Voici, dans le sillage des dictatures post-Holocauste en Amérique latine, l'émergence historique de la structure sociale et politique européenne qui a forcé la mort de Benjamin est une arme pétulante au Brésil, sous neons proto démocrate de galerie de de masse et numérique. l'auteur de Théories du fascisme allemand a été réduit au silence par la même tension nécropolitique militarisée qui, dans les premières décennies du XXIe siècle, a inspiré et guidé l'imaginaire bolsonariste rustique. Le caractère emblématique de l'événement qui a installé la sculpture de Karavan à Portbou fait désormais résonner un feu rouge strident dans le pays, avec une alerte mondiale pour les entreprises journalistiques et les Universités, les organismes de défense des droits de l'homme et des libertés civiles, les entités de représentation de classe, etc.
Recombinant les formes de manifestation énumérées dans le sujet précédent, la nécropolitique néo-fasciste au Brésil se camoufle dans l'effilochage technocratique maximal de la lettre constitutionnelle : sous le costume le plus strict d'une légitimité effilochée, le cynisme lawfare Le niveau national a opéré, également, dans « l'esprit des lois », comme un alibi sûr pour la réverbération des glissements de terrain. Cette barbarie, qui a dit un jour, avec fierté et sans regret : "J'ai tué près de 10 millions" - et ses proceres et sbires ont bien dormi - pourquoi les grands flatteurs se soucieraient-ils maintenant des 4,5 millions de personnes infectées et de plus de 130 19 vies prises par indifférence à la pandémie de COVID-1988 ? Des nouvelles récentes ont rapporté que, sous la propagation du virus, l'invité du Palácio do Planalto a opposé son veto à la fourniture permanente, par les autorités publiques, d'eau potable aux peuples autochtones, quilombolas et peuples traditionnels. Dans la loi sanctionnée, la vexation nécropolitique a également refusé de livrer des produits d'hygiène et des articles hospitaliers essentiels, tels que des lits, des unités de soins intensifs et des appareils d'oxygénation. A l'ombre de la cruauté, cette politique étatique de nettoyage ethnique s'avère être la plus grande atteinte aux droits de l'homme au Brésil depuis la promulgation de la Constitution fédérale de XNUMX. conteste, dans le pays, le pire coin d'insolentes horreurs. Une bouche audacieusement plus inflexible pourrait prétendre que, si une telle absurdité se produit sans soulèvement dans les rues, elle n'accède qu'à la croix gammée effacée, gracieuse sur le pilier sans visage et sans nom de millions de militants et sympathisants intégristes qui s'appuient les uns sur les autres pour agir comme une totalité sans personne. La métaphore, certes exagérée, du moins ne manque pas à l'observation savante des plaques tectoniques du marais : elle s'enracine dans la prudence historique. Comme on le sait, les génocides sont également commis volontairement en raison d'une négligence ou d'une faute intentionnelle - par exemple, en ce qui concerne la lutte inadéquate contre la propagation d'une maladie.

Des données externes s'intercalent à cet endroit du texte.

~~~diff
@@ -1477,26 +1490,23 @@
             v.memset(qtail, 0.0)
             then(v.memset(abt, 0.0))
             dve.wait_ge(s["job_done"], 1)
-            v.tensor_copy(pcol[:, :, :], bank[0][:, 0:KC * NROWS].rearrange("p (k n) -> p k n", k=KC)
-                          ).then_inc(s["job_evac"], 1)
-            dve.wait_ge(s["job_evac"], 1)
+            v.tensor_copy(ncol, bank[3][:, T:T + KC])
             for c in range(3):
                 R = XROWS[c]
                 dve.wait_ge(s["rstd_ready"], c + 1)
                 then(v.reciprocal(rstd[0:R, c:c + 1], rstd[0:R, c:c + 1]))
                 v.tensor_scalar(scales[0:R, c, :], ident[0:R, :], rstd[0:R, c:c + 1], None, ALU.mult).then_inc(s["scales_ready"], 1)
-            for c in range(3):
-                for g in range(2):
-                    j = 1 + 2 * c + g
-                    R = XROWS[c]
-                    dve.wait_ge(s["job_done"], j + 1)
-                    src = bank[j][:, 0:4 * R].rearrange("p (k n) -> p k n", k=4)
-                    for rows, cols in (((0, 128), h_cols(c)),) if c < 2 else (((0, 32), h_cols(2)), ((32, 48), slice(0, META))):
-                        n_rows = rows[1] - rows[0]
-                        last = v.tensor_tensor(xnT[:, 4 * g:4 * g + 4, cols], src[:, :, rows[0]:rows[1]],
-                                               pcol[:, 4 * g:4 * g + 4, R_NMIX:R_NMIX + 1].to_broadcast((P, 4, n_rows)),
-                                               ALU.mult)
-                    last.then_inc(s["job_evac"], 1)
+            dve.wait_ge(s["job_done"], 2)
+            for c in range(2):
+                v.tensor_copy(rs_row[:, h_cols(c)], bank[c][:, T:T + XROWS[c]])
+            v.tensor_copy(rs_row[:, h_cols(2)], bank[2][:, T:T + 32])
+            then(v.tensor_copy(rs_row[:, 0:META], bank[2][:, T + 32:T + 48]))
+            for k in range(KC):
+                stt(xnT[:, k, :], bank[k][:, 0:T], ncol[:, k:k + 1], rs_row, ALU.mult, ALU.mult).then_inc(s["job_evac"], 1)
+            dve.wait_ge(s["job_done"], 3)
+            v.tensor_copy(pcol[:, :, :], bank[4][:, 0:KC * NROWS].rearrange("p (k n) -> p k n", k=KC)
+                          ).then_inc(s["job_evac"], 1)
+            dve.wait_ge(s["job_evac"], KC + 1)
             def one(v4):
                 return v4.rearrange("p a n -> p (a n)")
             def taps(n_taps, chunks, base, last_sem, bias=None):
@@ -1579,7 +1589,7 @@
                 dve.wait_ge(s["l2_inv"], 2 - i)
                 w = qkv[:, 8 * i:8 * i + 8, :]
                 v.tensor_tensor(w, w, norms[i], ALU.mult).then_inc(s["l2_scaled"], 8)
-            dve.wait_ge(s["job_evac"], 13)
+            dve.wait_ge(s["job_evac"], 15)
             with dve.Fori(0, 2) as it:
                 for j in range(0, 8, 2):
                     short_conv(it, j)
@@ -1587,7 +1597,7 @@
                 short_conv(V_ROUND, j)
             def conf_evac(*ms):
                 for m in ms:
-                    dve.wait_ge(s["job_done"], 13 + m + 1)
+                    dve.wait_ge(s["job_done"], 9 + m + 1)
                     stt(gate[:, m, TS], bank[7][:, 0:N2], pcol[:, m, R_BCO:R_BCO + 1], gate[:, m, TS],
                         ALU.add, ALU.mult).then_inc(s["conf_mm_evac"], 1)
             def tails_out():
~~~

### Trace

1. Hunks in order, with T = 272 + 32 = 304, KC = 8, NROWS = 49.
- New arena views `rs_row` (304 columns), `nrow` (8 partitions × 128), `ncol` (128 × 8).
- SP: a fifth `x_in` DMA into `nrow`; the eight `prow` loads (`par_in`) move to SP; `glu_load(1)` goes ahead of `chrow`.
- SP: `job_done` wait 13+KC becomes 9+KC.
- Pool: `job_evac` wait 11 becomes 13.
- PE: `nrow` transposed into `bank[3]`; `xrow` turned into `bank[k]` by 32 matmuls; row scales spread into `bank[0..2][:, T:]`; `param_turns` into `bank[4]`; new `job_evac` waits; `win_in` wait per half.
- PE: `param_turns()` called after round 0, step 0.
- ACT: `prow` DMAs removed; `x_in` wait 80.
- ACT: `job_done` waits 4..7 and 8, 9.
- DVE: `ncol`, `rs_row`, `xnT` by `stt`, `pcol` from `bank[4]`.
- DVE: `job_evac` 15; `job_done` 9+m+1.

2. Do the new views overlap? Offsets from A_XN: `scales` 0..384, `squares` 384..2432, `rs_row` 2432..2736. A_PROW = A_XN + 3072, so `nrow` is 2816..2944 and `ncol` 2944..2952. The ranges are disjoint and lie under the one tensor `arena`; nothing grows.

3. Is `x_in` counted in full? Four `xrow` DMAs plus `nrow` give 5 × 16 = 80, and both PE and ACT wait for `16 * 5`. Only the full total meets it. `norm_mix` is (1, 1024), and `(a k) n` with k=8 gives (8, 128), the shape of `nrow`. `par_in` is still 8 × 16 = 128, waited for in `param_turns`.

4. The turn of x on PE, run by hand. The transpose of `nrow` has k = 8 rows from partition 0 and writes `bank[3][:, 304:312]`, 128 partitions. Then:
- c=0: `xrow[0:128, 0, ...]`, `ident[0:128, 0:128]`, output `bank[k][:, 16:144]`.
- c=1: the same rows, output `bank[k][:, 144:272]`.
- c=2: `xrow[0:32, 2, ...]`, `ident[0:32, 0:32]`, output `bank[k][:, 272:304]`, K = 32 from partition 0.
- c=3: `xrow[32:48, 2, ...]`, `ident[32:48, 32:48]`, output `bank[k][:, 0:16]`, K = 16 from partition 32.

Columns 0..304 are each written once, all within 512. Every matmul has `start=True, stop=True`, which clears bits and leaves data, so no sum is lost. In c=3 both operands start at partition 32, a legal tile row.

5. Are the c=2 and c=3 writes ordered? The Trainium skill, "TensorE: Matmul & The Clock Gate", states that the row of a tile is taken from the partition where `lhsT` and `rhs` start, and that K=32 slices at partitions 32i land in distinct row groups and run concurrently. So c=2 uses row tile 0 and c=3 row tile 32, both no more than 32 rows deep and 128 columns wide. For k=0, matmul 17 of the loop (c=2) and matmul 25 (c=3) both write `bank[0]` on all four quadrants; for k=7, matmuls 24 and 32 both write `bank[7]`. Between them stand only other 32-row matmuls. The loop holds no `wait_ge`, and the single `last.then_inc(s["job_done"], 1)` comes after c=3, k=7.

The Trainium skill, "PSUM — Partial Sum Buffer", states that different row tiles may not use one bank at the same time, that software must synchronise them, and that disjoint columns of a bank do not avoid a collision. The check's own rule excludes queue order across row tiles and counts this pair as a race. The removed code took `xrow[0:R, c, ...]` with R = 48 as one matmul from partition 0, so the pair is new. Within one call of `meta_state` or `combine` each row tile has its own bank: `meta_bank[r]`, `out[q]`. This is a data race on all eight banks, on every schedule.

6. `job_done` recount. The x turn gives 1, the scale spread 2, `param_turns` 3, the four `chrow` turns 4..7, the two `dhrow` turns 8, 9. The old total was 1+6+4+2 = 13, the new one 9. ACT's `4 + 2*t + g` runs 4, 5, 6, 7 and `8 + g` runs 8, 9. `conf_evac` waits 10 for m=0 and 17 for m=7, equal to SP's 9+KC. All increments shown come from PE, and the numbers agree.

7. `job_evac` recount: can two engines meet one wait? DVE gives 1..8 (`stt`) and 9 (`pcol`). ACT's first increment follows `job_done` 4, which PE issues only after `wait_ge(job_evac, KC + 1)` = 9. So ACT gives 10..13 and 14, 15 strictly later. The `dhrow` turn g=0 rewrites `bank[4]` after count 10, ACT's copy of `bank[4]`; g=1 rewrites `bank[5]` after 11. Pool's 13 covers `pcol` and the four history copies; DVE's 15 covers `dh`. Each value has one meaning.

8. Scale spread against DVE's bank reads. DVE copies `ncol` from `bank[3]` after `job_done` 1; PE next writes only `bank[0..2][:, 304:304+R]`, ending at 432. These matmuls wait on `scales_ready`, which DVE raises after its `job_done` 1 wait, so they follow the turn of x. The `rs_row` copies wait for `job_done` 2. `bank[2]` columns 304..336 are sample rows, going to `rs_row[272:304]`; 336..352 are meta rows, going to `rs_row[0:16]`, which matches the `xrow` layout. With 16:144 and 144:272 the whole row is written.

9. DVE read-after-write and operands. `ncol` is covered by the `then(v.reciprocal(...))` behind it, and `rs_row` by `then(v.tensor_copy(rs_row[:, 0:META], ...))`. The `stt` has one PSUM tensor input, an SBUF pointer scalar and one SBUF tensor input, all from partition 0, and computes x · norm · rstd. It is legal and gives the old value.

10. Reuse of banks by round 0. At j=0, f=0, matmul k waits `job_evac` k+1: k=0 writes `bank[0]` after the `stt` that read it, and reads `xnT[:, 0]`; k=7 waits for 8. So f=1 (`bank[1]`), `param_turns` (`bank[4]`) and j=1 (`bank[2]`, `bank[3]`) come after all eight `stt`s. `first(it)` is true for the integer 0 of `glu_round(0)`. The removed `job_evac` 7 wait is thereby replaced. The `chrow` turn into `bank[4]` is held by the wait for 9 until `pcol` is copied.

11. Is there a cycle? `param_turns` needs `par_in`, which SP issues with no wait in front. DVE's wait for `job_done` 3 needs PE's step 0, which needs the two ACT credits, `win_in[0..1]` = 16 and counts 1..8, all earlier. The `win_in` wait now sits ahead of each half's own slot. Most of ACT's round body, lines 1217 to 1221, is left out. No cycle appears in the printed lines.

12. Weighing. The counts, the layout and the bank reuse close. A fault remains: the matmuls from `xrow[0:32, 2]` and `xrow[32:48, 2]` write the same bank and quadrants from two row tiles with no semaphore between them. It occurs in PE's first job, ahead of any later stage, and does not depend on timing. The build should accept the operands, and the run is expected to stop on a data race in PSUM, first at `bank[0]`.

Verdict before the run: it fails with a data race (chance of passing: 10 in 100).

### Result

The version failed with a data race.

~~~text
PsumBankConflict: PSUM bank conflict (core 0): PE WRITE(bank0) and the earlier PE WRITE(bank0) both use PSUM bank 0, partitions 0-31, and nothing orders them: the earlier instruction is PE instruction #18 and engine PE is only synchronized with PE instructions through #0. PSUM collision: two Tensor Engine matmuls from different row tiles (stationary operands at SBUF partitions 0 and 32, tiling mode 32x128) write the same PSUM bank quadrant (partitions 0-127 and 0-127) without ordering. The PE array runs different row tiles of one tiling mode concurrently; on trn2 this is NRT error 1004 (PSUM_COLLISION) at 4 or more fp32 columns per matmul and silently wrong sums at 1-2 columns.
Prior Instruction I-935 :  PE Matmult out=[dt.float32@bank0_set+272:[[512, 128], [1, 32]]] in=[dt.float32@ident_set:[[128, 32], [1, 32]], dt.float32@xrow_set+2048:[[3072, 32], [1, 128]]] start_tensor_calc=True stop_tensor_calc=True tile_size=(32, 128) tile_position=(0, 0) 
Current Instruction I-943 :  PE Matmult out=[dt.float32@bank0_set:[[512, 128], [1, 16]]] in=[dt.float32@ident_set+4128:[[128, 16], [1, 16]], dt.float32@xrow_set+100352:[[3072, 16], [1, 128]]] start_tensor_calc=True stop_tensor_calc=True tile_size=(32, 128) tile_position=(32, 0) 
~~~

Quelque quatre ans avant les premiers signes de la Seconde Guerre mondiale, Benjamin a enregistré que l'extrême droite allemande avait instillé le mimétisme artistique dans la machine de propagande politique pour exploiter les opportunismes historiques dans le domaine de la séduction de masse. La politique démocratique, dans l'espace des universités, de l'opinion publique et de la création culturelle en général – dans les textes académiques et de presse, les films et documentaires, les sculptures, etc. – ils ont éradiqué Benjamin dans l'histoire. Ils ne cesseront de le faire. Hommage à ce penseur de l'escrime sublime, sur une tribune indispensable, toutes les formes de néo-fascisme.
* Eugène Trivinho est professeur du Programme d'études supérieures en communication et sémiotique à l'Université pontificale catholique de São Paulo (PUC-SP). Auteur, entre autres livres, de La dromocratie cyberculturelle (Paulus).
Version complète de l'article publié dans Carnet du samedi, de Correio do Povo, le 26/09/2020.